_Problem details_
Give again, word for word, every line in the entries below from the line with "- **Early cross" up to and including the line with "- **VectorE's idle", and no other line.

━━━━━━━━

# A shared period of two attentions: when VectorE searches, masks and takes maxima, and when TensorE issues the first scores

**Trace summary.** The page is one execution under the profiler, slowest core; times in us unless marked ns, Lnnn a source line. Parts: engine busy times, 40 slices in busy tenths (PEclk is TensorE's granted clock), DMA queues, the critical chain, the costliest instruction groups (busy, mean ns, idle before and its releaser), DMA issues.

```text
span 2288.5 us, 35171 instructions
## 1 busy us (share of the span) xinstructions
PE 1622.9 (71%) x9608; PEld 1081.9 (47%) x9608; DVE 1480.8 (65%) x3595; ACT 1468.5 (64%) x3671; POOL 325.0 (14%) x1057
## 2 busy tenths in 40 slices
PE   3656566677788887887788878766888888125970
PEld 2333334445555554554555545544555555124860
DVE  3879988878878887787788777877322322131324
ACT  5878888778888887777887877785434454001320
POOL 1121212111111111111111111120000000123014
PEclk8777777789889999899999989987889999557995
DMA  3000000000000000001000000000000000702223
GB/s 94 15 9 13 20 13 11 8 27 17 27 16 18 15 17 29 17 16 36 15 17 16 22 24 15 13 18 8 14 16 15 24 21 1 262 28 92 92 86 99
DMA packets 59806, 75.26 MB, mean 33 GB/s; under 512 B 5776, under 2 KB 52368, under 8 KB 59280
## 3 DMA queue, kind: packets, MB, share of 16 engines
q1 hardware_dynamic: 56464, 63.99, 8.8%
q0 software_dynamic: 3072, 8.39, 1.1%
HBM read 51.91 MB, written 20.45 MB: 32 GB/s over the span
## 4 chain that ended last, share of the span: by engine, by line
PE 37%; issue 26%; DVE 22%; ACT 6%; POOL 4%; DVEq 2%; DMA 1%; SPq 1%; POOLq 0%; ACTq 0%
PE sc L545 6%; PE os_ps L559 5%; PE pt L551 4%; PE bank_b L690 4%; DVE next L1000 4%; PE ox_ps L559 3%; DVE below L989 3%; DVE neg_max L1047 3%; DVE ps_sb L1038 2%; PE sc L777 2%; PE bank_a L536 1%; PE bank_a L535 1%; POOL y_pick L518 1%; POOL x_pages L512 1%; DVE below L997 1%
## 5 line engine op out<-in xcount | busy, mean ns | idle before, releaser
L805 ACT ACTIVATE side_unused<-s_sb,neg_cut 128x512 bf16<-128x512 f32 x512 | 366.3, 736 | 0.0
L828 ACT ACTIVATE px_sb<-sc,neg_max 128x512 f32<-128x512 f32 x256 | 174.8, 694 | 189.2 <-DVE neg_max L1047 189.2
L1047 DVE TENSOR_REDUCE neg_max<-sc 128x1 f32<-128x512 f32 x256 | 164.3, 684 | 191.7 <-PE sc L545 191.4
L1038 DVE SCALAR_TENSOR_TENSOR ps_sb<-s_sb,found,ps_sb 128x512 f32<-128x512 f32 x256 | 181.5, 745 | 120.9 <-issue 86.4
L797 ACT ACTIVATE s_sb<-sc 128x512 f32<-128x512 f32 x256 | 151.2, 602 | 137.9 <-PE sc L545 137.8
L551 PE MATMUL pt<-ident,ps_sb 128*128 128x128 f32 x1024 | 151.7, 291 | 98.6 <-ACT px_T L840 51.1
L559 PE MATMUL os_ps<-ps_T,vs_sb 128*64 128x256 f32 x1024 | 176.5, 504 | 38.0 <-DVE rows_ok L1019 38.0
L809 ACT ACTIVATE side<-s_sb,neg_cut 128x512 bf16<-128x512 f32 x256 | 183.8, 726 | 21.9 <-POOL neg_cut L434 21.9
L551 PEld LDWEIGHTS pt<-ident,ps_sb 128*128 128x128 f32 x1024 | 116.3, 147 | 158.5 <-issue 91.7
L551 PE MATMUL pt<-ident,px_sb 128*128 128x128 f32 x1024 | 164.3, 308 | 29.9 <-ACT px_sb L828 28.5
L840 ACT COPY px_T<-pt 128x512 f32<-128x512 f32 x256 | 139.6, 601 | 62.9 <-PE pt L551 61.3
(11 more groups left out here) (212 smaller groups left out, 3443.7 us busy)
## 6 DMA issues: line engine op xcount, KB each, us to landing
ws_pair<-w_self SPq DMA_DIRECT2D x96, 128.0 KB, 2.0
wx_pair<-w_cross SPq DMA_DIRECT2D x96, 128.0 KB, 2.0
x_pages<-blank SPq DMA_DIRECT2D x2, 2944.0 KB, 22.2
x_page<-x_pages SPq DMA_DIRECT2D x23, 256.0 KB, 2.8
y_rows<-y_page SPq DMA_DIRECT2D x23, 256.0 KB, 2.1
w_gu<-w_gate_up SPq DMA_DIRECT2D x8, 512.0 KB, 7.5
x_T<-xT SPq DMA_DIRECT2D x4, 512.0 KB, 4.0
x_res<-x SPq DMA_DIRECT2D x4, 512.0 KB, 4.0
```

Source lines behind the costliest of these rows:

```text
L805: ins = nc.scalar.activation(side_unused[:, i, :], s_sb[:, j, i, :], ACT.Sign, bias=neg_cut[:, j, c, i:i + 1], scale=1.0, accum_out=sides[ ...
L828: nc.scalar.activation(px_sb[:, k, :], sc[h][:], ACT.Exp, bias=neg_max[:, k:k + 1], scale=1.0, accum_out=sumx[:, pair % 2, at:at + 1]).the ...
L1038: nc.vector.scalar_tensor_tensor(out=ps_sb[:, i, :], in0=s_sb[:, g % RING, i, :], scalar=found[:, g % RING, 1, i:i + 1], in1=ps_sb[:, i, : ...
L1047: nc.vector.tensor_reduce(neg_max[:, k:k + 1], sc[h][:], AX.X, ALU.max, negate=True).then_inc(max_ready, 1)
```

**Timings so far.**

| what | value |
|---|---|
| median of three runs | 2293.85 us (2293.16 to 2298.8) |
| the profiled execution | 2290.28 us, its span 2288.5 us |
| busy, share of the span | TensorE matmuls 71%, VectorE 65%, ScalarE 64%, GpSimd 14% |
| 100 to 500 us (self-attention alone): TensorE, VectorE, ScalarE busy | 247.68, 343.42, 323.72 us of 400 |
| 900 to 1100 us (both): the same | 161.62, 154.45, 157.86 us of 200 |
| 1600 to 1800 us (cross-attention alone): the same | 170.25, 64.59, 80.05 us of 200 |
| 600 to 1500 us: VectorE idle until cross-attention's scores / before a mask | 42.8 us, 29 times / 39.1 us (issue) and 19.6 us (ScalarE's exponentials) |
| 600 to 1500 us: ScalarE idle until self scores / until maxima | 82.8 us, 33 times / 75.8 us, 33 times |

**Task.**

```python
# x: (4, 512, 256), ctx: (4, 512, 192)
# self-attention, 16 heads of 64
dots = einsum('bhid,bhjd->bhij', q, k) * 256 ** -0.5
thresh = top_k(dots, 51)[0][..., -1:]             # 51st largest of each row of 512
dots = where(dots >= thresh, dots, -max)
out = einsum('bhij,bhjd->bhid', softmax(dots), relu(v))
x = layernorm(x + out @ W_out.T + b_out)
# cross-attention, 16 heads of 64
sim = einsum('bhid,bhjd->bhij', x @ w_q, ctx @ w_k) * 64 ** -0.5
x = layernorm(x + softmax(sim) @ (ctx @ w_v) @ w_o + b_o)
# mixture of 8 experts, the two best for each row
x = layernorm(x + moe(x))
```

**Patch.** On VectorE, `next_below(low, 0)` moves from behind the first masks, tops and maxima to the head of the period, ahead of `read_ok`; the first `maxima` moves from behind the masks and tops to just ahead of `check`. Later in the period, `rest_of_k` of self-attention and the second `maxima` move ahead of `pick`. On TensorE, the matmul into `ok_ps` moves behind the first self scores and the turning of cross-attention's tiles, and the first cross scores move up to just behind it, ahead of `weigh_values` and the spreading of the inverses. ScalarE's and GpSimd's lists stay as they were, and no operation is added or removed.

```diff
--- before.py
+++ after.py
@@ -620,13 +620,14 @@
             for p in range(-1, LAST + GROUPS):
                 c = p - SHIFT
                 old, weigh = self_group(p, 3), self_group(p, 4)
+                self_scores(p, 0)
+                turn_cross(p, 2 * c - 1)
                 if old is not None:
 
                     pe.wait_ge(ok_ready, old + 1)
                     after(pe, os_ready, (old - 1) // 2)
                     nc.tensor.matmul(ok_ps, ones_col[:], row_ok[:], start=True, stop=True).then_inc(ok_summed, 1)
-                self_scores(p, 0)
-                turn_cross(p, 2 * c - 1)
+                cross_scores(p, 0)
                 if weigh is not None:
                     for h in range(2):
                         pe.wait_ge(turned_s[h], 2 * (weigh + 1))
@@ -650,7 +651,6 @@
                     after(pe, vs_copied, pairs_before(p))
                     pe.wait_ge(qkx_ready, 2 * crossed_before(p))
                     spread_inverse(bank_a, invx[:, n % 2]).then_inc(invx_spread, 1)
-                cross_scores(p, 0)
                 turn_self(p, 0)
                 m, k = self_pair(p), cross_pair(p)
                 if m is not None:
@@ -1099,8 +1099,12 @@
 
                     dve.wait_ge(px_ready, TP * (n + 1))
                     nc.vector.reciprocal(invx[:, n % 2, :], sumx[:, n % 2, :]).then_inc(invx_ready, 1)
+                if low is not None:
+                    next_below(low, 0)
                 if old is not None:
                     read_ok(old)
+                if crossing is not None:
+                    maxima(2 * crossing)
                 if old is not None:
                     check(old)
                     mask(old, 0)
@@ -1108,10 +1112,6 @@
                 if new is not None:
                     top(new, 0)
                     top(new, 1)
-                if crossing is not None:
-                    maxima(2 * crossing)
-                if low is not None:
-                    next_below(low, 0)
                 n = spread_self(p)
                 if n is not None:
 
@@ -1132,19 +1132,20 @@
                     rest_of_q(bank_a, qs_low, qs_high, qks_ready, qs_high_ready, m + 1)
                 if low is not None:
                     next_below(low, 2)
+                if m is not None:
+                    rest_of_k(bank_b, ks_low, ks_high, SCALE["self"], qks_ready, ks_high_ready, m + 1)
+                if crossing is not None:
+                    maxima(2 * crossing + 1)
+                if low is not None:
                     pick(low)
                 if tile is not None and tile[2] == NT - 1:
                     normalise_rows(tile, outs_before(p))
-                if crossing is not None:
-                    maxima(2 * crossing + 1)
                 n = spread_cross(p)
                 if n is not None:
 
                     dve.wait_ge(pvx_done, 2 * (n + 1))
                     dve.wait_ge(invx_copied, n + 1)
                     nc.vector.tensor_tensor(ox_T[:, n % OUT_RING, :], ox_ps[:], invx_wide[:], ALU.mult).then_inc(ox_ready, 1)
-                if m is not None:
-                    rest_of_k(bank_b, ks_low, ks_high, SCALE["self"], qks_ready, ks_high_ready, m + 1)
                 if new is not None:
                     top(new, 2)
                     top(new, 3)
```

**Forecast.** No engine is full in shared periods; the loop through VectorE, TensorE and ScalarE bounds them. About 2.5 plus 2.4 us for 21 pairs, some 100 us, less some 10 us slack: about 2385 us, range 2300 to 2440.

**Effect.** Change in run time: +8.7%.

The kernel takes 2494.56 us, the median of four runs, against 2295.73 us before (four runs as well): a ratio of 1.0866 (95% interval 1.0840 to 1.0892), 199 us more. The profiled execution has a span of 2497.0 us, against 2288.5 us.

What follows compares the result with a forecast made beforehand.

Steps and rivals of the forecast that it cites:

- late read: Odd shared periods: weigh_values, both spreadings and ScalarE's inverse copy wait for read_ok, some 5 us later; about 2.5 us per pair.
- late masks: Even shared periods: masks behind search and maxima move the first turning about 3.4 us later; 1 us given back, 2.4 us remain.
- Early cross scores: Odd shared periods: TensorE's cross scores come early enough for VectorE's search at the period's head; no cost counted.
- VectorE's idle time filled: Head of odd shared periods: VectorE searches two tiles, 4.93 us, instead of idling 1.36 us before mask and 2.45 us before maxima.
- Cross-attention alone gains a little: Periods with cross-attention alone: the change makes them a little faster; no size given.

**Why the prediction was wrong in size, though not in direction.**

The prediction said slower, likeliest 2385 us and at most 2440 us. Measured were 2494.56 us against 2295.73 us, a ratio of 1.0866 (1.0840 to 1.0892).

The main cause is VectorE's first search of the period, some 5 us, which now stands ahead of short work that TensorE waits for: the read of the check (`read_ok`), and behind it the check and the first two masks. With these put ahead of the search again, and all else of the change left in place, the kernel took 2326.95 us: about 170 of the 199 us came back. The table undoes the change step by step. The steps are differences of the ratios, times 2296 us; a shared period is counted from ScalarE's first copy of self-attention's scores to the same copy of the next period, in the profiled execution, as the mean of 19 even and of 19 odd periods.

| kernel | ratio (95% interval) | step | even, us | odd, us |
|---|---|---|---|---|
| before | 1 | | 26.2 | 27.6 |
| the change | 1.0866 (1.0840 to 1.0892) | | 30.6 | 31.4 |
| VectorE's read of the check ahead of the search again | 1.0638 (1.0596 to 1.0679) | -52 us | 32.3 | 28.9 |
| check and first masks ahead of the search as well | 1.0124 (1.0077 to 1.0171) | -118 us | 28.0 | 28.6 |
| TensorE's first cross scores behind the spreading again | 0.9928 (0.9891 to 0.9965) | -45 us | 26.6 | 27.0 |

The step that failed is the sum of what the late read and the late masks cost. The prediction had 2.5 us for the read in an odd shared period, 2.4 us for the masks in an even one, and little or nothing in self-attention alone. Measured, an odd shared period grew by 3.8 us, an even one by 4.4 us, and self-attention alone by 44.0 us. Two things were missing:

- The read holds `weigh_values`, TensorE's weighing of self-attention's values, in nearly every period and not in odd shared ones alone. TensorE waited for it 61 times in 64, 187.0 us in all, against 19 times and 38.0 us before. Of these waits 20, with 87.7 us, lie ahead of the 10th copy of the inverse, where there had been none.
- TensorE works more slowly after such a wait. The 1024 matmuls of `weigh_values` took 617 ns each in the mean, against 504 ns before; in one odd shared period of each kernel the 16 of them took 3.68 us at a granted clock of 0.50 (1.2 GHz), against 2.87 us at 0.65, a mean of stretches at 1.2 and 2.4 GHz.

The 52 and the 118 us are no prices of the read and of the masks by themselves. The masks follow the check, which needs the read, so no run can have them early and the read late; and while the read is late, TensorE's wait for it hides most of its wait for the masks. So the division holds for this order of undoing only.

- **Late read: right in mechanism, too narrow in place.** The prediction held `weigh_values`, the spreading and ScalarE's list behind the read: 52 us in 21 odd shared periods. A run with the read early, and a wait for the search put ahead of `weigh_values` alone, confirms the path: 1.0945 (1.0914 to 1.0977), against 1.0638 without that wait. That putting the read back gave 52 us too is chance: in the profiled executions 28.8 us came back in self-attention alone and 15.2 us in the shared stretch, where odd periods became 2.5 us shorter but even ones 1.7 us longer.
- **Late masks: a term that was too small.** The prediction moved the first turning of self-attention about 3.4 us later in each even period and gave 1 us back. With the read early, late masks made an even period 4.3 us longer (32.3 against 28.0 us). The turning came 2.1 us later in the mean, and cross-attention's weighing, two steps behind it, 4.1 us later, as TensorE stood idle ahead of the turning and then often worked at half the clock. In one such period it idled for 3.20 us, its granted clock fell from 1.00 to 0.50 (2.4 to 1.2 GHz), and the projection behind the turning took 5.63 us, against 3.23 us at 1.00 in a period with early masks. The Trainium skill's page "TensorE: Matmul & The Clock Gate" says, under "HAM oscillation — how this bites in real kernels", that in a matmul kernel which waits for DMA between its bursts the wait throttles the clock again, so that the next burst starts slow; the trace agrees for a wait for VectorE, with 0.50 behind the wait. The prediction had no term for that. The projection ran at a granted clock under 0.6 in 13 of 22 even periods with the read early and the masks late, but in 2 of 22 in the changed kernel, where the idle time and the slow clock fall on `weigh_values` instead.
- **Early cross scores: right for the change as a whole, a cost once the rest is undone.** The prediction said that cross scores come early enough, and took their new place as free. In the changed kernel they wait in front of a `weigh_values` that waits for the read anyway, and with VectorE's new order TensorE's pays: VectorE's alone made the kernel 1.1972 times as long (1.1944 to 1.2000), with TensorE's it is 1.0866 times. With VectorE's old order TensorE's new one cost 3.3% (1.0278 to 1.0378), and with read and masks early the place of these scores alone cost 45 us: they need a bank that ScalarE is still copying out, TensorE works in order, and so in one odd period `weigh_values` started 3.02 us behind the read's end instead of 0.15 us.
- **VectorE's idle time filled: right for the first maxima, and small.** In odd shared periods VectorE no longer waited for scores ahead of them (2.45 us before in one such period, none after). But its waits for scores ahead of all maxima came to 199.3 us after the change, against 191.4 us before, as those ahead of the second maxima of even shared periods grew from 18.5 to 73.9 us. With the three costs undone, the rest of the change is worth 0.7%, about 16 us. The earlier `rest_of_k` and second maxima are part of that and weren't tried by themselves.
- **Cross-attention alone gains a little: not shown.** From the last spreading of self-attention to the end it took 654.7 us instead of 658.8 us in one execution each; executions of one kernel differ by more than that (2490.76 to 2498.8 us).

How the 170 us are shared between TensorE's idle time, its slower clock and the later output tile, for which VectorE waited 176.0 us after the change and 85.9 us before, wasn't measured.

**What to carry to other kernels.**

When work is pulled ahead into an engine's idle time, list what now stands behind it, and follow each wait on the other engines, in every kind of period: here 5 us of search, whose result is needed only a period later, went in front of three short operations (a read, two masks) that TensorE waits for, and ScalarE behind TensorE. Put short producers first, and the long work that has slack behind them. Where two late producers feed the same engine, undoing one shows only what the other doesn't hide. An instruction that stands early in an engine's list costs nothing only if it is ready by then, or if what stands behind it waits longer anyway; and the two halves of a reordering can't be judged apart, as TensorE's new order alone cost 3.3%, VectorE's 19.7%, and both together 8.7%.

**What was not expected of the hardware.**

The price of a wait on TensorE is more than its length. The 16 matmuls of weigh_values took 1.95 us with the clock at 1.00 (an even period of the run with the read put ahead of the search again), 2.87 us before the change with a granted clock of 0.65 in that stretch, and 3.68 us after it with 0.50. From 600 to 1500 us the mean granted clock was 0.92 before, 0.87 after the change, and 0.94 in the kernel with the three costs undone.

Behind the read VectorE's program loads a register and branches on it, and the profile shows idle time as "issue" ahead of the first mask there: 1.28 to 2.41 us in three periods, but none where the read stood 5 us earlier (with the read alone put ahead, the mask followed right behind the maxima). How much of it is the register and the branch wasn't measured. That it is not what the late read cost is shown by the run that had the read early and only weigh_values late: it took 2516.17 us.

━━━━━━━━

_Answer for this exercise_
- **Early cross scores: right for the change as a whole, a cost once the rest is undone.** The prediction said that cross scores come early enough, and took their new place as free. In the changed kernel they wait in front of a `weigh_values` that waits for the read anyway, and with VectorE's new order TensorE's pays: VectorE's alone made the kernel 1.1972 times as long (1.1944 to 1.2000), with TensorE's it is 1.0866 times. With VectorE's old order TensorE's new one cost 3.3% (1.0278 to 1.0378), and with read and masks early the place of these scores alone cost 45 us: they need a bank that ScalarE is still copying out, TensorE works in order, and so in one odd period `weigh_values` started 3.02 us behind the read's end instead of 0.15 us.
- **VectorE's idle time filled: right for the first maxima, and small.** In odd shared periods VectorE no longer waited for scores ahead of them (2.45 us before in one such period, none after). But its waits for scores ahead of all maxima came to 199.3 us after the change, against 191.4 us before, as those ahead of the second maxima of even shared periods grew from 18.5 to 73.9 us. With the three costs undone, the rest of the change is worth 0.7%, about 16 us. The earlier `rest_of_k` and second maxima are part of that and weren't tried by themselves.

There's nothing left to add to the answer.